Exercise objective: Work out how many lines in the material below hold the word "recovered". Write only the number.

.....

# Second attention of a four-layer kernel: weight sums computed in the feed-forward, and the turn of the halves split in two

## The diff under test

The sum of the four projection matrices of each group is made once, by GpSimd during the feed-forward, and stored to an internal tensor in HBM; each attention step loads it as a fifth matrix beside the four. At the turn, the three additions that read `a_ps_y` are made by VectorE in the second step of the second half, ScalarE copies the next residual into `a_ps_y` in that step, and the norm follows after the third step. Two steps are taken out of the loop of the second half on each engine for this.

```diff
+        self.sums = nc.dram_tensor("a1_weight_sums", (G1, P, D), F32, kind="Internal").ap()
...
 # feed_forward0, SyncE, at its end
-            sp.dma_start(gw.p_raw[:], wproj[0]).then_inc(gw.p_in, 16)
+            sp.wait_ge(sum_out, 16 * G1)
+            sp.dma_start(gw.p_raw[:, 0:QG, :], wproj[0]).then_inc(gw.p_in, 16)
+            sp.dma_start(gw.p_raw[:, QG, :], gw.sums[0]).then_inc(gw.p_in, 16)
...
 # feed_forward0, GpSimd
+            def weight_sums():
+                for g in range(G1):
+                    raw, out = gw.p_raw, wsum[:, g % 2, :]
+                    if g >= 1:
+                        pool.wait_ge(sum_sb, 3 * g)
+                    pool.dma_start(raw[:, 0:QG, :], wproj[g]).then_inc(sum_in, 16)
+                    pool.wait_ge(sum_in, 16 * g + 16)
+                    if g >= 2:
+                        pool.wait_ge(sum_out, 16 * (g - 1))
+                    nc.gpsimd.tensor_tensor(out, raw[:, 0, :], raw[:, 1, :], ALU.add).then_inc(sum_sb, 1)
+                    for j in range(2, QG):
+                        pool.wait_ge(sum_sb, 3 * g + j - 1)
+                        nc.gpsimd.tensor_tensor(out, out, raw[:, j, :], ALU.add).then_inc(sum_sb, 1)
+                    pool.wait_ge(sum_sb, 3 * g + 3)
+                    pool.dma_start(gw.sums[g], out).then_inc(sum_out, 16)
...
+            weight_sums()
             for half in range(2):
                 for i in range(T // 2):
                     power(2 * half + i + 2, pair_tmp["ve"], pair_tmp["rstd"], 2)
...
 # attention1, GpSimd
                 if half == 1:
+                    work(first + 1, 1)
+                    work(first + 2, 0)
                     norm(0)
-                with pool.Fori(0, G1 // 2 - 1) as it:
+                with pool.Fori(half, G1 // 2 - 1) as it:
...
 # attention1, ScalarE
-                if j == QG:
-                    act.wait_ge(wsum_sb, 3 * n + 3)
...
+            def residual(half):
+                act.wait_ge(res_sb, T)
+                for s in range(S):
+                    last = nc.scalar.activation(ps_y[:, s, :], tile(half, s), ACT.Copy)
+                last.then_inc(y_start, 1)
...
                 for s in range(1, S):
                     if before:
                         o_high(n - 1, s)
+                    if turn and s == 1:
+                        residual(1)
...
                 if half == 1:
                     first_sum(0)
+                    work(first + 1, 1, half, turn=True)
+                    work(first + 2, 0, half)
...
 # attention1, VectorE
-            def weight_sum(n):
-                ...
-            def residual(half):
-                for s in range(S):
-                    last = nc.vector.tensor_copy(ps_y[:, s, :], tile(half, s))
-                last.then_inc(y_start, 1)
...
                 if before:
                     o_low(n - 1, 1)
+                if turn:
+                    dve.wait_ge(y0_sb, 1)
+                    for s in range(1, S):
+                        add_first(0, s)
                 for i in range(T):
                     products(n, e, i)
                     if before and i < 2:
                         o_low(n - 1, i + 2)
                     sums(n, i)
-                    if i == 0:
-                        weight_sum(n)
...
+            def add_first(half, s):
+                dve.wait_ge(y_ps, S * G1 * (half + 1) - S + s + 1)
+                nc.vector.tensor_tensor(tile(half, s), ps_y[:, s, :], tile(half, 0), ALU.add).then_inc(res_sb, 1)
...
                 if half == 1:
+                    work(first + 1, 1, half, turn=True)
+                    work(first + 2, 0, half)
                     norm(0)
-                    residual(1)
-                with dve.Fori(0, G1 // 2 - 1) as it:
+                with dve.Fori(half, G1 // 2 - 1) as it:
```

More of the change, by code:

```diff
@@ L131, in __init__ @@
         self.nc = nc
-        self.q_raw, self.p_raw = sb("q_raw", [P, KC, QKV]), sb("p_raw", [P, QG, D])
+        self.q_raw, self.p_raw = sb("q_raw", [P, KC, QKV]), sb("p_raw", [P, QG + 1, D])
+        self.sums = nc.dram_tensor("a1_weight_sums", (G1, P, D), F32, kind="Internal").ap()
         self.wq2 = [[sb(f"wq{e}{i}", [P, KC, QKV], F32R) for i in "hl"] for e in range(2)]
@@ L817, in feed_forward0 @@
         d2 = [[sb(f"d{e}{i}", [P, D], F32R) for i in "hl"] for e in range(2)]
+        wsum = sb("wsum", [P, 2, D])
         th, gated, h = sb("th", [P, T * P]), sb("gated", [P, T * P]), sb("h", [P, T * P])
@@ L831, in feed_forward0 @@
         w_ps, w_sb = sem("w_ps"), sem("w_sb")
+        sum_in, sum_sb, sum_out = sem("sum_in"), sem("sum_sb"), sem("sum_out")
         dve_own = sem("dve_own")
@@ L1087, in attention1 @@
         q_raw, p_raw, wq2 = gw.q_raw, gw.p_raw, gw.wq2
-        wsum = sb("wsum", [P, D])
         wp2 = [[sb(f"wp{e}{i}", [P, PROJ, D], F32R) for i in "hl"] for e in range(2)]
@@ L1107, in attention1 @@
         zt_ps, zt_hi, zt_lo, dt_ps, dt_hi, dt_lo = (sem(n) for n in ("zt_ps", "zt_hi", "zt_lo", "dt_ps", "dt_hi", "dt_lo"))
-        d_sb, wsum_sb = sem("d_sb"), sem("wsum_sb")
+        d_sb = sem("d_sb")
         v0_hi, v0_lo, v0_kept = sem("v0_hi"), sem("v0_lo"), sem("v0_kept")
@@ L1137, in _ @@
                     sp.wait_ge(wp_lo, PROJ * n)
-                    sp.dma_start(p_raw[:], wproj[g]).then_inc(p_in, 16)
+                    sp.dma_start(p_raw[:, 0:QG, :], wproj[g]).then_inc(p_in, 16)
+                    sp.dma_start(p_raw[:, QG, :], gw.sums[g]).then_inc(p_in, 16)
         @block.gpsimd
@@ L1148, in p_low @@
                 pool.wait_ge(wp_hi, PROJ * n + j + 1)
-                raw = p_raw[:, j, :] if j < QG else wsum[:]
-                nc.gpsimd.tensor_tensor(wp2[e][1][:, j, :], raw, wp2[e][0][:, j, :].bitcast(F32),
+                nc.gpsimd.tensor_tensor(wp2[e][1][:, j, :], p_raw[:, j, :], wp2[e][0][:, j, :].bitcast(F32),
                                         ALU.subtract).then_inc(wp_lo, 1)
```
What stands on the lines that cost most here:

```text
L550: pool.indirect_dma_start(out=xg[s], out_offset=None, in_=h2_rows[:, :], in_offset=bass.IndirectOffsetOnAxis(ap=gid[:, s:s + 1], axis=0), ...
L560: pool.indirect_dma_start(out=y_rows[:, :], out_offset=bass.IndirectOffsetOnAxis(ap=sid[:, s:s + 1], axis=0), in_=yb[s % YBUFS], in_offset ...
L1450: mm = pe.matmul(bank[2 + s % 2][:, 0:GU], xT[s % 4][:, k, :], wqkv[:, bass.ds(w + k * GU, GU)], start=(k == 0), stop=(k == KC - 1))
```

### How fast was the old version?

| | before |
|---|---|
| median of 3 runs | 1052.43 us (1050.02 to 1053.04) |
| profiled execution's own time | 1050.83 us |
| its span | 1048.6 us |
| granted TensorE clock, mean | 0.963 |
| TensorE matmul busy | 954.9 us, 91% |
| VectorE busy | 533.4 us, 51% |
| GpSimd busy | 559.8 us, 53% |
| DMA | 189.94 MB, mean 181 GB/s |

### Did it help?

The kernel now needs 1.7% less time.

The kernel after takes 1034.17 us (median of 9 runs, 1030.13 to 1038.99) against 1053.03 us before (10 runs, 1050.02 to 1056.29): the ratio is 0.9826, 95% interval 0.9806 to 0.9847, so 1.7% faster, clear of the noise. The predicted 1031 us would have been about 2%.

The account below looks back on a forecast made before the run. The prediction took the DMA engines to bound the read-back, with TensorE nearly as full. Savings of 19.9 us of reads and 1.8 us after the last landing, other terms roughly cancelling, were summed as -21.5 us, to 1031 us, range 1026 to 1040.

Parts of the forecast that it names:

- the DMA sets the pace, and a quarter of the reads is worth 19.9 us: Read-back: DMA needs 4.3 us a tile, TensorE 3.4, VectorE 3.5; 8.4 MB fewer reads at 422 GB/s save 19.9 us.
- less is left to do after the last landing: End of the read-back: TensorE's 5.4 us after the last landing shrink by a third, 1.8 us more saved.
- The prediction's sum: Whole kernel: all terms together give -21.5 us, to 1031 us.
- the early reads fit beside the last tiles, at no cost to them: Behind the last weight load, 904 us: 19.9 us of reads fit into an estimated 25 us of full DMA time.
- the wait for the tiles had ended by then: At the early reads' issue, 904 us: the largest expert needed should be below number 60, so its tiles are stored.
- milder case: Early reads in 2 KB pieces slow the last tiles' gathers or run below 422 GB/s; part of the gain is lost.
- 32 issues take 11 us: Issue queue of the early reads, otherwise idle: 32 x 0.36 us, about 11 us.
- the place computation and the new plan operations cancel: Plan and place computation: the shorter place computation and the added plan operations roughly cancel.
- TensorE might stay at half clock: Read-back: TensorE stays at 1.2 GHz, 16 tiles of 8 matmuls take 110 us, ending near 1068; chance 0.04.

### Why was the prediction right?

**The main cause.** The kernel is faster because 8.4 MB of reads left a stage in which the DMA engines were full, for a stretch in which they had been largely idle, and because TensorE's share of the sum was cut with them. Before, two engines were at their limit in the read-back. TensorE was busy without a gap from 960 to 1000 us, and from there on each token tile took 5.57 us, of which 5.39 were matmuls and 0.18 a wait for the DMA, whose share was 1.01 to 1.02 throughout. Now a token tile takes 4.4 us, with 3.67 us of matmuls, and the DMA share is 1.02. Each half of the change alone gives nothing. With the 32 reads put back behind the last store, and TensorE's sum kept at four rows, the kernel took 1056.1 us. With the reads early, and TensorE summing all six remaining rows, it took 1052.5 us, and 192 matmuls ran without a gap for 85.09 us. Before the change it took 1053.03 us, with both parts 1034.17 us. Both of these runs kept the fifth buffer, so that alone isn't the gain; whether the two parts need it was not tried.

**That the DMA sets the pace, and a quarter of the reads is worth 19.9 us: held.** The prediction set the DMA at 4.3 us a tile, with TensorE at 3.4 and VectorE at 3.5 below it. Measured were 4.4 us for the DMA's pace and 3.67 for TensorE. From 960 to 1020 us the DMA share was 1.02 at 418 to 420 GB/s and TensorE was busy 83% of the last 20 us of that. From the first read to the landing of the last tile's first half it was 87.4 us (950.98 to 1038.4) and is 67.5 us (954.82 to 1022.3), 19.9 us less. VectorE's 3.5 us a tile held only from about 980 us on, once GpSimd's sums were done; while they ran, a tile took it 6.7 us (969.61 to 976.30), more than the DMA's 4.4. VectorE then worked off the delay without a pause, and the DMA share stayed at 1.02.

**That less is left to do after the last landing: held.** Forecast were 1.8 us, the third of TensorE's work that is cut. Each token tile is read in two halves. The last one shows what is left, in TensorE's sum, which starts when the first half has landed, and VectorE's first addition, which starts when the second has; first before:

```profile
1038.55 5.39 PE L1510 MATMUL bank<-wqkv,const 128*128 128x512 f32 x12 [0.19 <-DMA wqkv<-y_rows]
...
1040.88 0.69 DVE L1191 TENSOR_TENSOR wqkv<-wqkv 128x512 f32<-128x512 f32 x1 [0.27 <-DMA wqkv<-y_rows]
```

.....

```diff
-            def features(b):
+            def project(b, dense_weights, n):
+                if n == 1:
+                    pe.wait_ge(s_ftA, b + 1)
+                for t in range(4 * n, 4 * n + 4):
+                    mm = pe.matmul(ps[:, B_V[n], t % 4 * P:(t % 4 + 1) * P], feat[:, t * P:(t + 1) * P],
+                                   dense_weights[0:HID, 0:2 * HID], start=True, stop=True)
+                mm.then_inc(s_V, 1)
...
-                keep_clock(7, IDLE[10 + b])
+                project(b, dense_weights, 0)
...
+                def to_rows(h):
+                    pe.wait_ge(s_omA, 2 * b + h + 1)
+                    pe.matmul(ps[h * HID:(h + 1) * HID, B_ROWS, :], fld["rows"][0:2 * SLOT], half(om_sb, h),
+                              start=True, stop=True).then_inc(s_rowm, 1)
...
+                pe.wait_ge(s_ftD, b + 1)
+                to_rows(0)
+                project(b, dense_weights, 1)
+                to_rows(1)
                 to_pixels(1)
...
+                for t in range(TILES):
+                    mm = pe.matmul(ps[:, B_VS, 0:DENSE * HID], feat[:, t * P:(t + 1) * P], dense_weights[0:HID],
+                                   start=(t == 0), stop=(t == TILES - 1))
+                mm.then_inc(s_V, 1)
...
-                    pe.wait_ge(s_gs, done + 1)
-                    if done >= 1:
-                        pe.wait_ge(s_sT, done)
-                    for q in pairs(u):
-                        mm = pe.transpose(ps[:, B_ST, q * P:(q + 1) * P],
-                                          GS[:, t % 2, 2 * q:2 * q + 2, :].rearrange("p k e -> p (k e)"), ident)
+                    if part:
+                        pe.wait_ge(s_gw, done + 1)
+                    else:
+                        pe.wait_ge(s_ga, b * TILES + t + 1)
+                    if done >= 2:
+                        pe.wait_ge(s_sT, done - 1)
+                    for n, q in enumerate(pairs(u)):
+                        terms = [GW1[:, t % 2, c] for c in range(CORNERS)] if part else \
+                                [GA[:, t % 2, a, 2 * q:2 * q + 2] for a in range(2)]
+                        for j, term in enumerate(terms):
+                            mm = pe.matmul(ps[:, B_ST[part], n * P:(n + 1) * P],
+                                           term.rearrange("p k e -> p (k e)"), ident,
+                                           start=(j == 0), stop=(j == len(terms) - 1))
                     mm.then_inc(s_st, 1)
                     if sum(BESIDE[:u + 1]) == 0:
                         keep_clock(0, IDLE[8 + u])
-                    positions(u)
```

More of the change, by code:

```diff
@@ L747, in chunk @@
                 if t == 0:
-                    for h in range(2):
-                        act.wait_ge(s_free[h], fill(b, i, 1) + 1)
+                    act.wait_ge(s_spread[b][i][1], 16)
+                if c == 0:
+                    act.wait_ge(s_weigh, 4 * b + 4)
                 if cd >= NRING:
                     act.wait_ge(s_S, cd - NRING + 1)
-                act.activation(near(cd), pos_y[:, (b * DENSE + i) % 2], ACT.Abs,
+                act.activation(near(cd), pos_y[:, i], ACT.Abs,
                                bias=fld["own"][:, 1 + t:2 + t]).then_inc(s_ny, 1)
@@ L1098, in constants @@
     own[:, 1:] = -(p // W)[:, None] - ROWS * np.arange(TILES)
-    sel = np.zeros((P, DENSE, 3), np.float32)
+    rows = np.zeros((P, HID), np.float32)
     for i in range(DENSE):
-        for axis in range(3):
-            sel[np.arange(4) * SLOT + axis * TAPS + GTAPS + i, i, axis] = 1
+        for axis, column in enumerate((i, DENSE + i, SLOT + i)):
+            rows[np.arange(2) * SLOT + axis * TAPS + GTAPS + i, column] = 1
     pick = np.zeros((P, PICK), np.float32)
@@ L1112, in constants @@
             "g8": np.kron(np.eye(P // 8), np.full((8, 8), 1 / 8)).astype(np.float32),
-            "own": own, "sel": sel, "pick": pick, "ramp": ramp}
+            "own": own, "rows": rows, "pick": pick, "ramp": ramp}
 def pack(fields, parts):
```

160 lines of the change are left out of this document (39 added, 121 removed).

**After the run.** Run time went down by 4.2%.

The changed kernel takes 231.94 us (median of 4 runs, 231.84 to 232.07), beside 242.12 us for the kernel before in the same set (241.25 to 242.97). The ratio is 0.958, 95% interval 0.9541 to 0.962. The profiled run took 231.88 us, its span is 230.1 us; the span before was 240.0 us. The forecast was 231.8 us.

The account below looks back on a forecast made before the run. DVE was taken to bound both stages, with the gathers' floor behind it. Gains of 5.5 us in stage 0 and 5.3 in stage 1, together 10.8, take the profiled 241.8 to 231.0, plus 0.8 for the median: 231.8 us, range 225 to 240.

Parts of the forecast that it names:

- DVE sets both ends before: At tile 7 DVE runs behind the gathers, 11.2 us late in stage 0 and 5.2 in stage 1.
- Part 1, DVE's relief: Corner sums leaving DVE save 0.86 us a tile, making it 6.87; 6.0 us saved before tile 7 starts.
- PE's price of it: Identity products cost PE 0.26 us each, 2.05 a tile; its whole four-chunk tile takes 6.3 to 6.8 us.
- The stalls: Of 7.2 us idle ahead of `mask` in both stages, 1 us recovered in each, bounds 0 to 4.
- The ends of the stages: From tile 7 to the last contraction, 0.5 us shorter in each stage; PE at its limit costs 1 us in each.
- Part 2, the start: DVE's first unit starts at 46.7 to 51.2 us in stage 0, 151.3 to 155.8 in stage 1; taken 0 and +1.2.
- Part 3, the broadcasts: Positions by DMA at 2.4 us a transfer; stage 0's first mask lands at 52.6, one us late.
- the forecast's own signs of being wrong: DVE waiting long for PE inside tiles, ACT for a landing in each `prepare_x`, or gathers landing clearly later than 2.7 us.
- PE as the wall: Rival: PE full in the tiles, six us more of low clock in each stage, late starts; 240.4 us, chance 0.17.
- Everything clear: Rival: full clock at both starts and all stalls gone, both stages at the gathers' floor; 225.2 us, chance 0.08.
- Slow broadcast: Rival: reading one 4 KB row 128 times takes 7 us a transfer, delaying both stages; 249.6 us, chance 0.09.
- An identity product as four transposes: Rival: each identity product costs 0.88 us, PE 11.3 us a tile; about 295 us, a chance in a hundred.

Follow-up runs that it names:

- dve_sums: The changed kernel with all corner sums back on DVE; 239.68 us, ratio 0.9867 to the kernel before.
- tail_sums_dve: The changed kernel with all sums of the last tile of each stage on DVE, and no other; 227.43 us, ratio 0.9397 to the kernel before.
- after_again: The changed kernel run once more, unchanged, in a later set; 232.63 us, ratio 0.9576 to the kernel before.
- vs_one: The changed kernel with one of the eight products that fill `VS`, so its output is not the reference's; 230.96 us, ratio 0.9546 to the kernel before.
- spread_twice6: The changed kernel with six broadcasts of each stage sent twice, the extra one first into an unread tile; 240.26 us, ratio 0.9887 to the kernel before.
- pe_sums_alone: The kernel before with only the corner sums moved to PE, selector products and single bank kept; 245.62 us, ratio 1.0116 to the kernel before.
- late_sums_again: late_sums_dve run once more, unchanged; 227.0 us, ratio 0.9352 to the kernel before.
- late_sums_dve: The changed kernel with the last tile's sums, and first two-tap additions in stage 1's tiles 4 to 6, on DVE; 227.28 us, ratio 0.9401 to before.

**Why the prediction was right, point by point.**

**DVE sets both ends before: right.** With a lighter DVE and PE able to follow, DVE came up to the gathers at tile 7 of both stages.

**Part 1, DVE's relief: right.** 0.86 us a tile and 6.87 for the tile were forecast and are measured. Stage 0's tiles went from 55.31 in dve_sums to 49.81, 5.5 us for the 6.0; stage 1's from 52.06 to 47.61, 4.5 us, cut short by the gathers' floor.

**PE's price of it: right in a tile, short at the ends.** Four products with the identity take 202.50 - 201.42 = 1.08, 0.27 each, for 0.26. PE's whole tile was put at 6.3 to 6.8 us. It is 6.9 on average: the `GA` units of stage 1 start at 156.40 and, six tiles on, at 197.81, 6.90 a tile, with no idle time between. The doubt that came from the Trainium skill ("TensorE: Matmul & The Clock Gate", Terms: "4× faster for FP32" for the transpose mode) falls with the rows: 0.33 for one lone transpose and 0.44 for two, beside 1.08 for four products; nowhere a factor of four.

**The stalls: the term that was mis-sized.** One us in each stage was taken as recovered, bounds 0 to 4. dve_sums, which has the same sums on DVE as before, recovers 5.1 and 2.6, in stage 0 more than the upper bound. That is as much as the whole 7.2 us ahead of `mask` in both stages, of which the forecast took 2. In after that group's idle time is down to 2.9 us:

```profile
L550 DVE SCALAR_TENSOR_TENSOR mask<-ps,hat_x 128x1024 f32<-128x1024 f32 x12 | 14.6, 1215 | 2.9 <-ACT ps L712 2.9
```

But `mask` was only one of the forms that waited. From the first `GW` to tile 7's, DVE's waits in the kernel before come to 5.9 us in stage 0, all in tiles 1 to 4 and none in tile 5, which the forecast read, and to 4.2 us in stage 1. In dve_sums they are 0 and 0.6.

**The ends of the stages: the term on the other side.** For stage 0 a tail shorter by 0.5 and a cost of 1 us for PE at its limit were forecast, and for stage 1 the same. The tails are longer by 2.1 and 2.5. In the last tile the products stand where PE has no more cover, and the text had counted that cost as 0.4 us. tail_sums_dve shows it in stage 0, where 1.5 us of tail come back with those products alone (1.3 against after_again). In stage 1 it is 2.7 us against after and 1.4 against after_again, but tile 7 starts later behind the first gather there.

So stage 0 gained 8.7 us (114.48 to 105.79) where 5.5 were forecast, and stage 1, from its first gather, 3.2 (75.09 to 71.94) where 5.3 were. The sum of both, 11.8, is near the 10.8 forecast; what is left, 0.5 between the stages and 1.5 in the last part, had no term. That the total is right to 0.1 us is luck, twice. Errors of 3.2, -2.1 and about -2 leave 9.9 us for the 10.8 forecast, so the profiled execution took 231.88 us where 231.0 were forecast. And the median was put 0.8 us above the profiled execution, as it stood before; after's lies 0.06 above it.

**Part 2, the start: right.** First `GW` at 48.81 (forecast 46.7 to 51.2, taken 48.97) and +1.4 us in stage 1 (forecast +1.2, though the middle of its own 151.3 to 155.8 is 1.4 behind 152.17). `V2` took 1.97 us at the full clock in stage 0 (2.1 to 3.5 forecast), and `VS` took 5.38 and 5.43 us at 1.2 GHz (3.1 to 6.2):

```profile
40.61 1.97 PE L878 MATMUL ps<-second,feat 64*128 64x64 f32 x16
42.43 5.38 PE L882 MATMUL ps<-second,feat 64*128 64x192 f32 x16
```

.....

Exercise solution: 2